For pictures of the event visit our facebook page by clicking here (Photos by Emmanuel Randon)
The Foundation for Education and Development (FED) is pleased to announce the opening of our Unified Learning Center on May 9th, 2012 in Khao Lak, Phang Nga Province. The school will provide education and basic health care services for the children and youth of the Burmese community located in Phang Nga Province. According to Htoo Chit, Executive Director of FED, “Our school offers the children of Burmese migrant workers the opportunities to learn to read and write, to learn the Thai and English languages and ultimately assists them in their integration into Thai schools and society. As well, the school will house a health care clinic offering basic health care and child services - all of these services would not be available to them otherwise. With the opening of this school, we are giving the Burmese youth a fighting chance to succeed and thrive in the Thai community.” Mr. Htoo Chit, who arrived directly after the 2004 Tsunami, has worked tirelessly since that time to provide the basic needs to the Burmese migrant community. He has been recognized for his work and has been awarded the ASHOKA Fellowship. FED was recently recognized by the French Ambassador to Thailand with the French Republic’s Human Rights Prize, “Liberty, Equality, Fraternity”. At a ceremony recognizing FED’s efforts, the French Ambassador to Thailand called FED, “one of the most outstanding NGO’s in the world.”

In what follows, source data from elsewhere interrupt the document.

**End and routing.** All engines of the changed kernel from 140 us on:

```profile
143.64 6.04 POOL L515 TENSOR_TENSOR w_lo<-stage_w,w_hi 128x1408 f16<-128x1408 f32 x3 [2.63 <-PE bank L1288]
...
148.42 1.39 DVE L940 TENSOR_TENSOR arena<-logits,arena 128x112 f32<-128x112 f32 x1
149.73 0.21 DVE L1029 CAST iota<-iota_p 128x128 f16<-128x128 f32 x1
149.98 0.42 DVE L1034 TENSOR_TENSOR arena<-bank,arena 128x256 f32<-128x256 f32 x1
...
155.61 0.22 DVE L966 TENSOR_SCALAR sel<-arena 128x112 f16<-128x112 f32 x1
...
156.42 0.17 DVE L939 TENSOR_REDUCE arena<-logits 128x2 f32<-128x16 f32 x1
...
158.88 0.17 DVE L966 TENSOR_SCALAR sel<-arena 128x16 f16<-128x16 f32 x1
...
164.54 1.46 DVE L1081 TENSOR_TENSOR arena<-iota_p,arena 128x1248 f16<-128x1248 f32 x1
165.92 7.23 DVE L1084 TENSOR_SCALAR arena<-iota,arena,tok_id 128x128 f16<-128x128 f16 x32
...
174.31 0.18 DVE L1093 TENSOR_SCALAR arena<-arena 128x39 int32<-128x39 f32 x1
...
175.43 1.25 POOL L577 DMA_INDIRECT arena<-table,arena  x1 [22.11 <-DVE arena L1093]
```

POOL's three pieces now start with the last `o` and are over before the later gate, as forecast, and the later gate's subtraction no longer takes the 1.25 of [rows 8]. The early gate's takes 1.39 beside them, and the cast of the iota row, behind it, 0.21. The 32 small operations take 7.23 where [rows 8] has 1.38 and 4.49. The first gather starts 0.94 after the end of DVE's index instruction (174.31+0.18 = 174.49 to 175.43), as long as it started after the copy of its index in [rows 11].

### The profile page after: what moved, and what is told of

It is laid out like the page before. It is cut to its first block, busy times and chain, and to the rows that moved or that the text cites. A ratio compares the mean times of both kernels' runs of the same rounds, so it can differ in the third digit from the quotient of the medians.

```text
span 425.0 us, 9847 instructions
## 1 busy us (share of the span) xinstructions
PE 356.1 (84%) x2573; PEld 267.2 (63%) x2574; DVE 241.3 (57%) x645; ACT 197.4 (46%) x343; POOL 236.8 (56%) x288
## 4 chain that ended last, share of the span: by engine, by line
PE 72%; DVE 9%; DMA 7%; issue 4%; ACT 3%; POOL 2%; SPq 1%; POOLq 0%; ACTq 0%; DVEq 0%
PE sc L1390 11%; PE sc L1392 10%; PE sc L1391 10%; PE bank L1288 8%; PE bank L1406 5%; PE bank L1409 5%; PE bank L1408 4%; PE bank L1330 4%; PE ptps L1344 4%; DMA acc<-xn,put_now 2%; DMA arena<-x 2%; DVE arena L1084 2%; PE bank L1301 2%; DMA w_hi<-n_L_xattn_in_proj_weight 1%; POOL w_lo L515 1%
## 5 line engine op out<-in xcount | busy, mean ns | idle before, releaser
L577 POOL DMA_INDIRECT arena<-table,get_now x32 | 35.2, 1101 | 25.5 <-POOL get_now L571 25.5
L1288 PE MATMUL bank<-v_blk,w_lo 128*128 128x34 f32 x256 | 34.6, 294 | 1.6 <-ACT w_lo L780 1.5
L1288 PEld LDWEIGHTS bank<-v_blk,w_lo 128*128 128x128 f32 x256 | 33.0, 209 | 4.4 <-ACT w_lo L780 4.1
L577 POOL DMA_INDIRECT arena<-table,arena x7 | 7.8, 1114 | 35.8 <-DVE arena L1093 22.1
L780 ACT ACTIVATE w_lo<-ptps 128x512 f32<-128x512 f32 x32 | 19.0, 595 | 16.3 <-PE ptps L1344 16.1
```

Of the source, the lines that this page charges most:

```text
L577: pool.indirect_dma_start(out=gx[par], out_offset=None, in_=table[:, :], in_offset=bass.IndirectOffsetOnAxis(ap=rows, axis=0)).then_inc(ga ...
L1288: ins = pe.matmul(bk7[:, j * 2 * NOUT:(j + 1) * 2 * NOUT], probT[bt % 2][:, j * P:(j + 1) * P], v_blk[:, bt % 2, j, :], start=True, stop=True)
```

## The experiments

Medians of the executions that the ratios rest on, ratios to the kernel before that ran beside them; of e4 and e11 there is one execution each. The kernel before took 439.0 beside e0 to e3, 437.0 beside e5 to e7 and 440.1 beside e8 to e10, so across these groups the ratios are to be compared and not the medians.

States Mr. Chit, “ Burmese migrant workers in Thailand face many challenges. This facility allows these workers to enroll their children in a school that will nurture and educate, thereby allowing them to focus on their work and their ability to provide a livelihood for their families. These are basic rights many of us take for granted.”
“We also want to thank all of our donors who understand the needs of the Burmese migrant population. Without their contributions this school and health clinic would not be possible,” says Sandra Arboleda, Director of Development. “ In particular we want to thank Umenohana, The Annika Linden Foundation, The Khao Lak Community Appeal, Act Now Children’s Fund, Child’s Dream, The Japanese Embassy to Thailand, the Japanese Volunteer Center and our globalgiving supporters.”
FED was founded in 2000 under the name of Grassroots Human Rights Education & Development (GHRE).FED along with providing education and health care services for the Burmese community, also provides woman’s empowerment activities, promotes job opportunities and fostering of safe working conditions for Burmese workers, provides legal assistance to their constituents, attempts to raise awareness of human rights violations and migrant worker issues against the Burmese community and looks to build bridges between the Thai and Burmese communities.